I left calculating some more time and you are right, PB takes much longer than what I showed you. Apparently, it has a convergence problem estimating the non-polar component of the solvation. It is common that when there are disruptions in the trajectory it takes considerably longer, so make sure that your system is completely stable.

bradenkeiser commented 2 years ago

Ok.

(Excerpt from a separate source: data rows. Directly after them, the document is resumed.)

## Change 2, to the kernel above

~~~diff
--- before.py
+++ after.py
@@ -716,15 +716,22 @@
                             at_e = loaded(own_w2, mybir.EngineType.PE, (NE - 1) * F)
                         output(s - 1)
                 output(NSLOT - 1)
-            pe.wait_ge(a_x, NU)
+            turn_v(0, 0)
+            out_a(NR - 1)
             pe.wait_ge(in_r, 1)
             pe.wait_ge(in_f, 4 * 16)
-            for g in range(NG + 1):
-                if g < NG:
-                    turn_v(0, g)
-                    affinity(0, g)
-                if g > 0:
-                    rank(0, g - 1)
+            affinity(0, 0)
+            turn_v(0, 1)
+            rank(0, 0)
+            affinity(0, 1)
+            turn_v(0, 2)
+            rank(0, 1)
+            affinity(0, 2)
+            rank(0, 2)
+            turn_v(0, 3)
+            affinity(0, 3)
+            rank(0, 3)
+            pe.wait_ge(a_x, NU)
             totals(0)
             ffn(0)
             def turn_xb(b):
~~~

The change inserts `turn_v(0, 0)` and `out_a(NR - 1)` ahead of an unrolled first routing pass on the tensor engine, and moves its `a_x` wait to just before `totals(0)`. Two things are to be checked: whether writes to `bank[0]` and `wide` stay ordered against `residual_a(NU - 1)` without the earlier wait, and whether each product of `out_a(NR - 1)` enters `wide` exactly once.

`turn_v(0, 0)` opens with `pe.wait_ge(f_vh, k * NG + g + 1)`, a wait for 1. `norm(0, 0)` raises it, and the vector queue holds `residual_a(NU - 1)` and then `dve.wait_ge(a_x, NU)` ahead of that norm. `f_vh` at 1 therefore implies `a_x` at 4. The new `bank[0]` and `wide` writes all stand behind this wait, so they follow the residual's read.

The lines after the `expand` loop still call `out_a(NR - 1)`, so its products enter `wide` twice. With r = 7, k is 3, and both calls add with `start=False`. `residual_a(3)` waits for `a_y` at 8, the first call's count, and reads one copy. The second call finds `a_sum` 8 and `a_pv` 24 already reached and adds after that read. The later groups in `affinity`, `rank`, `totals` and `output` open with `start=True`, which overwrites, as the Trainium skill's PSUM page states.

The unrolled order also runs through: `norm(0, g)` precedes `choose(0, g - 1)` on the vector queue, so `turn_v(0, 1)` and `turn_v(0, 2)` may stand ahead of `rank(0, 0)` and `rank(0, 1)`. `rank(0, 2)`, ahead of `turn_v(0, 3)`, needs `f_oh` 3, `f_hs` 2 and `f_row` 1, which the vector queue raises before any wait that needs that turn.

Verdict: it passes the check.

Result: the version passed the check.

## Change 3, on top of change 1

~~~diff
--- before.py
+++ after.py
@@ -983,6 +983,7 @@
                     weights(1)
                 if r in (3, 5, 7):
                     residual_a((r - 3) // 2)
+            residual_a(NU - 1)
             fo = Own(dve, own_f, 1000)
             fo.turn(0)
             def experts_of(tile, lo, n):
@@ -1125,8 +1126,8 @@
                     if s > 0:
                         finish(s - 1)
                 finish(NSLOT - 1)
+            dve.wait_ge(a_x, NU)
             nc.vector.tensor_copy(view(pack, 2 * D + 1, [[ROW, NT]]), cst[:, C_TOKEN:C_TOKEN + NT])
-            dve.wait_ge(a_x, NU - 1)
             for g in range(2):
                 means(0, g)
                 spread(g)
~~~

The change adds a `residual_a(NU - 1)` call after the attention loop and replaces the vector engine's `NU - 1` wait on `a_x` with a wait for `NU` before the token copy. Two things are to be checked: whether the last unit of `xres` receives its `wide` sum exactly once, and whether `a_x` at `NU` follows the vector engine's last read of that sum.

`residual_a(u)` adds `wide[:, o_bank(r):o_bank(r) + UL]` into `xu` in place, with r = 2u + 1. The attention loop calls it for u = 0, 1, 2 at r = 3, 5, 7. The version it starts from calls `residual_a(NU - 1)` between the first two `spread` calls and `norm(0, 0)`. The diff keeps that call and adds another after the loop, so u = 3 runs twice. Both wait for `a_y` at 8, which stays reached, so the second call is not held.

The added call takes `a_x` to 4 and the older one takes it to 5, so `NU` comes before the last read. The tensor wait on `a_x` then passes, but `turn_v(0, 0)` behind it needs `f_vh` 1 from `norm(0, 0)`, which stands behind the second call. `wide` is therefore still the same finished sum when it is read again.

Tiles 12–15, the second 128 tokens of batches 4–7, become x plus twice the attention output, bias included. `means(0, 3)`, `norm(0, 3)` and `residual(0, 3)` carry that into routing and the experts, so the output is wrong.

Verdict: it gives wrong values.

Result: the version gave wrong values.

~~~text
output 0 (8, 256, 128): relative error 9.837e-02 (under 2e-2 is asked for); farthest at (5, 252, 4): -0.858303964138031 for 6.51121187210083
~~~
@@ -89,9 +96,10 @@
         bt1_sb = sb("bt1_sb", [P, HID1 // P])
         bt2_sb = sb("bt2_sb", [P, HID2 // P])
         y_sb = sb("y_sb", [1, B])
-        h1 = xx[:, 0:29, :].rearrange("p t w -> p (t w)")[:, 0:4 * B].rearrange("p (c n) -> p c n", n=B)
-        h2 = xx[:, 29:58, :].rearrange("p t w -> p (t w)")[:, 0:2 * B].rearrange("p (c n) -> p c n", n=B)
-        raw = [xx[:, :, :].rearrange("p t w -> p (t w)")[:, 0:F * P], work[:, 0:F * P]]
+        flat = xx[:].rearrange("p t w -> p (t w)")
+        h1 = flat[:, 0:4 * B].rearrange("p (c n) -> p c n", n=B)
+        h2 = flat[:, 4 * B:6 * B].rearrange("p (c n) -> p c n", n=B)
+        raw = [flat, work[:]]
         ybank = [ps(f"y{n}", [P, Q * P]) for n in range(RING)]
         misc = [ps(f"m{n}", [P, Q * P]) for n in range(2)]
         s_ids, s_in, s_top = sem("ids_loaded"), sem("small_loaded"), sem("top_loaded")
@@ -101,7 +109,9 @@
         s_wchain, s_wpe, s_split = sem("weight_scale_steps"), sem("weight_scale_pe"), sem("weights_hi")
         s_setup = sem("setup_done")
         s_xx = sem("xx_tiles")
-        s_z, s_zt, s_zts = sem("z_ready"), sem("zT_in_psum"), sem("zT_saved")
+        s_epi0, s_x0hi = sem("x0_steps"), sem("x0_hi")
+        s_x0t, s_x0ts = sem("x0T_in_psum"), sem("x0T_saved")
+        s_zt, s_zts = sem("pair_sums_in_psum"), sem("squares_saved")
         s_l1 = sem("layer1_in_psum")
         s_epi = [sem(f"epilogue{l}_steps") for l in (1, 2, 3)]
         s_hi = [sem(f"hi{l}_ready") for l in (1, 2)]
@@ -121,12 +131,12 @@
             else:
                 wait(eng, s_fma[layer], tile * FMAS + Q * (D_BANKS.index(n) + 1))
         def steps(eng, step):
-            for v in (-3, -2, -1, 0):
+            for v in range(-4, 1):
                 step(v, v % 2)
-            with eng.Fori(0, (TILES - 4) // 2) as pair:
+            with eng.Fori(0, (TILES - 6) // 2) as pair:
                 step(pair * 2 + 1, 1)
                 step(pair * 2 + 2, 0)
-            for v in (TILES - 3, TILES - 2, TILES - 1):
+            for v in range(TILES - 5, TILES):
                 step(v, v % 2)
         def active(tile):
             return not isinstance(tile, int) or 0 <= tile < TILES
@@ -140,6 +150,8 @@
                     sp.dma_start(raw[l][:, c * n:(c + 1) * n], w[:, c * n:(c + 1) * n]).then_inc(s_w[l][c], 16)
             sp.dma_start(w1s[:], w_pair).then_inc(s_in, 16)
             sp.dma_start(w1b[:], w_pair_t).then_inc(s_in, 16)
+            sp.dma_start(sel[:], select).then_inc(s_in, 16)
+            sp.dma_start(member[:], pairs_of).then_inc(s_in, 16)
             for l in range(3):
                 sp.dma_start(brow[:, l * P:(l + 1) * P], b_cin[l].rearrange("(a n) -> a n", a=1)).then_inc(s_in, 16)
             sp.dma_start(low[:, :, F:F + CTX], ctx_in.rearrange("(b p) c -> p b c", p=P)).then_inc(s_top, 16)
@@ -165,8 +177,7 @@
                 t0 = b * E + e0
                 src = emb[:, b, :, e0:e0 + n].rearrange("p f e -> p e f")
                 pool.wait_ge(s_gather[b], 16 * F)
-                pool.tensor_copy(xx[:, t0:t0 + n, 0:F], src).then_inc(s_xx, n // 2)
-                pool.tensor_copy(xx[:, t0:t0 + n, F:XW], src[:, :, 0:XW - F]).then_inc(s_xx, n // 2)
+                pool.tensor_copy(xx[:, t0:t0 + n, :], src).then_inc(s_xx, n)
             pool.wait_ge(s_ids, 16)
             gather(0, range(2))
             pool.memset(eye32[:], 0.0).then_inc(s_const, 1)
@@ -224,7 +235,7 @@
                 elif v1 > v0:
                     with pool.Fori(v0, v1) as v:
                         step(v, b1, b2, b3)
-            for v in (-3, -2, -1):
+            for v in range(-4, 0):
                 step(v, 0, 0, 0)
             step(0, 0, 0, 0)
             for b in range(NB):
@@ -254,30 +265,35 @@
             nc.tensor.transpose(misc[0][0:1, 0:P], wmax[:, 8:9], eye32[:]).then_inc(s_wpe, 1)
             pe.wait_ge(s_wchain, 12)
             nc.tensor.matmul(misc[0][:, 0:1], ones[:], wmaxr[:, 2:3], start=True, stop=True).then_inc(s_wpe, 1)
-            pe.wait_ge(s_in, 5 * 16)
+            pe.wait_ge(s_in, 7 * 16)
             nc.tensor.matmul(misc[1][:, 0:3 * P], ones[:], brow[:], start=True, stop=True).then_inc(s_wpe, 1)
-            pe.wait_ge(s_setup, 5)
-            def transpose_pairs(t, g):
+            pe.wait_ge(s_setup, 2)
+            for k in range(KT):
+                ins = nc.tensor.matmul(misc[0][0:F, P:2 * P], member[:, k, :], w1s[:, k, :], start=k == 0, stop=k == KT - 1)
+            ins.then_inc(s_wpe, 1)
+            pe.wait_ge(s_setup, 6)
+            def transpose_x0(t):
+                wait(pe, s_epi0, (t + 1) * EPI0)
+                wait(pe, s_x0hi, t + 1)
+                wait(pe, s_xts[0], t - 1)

Then, I will focus on stabling this protein-ligand complex more before reusing gmx_MMPBSA. I have just entered the field, so I am getting used to the various procedures. Thanks again!

Valdes-Tresanco-MS commented 2 years ago

I understand. I think it's happened to all of us. If you have doubts, you can ask us for help, although we do not have much time, at least we will try to guide you.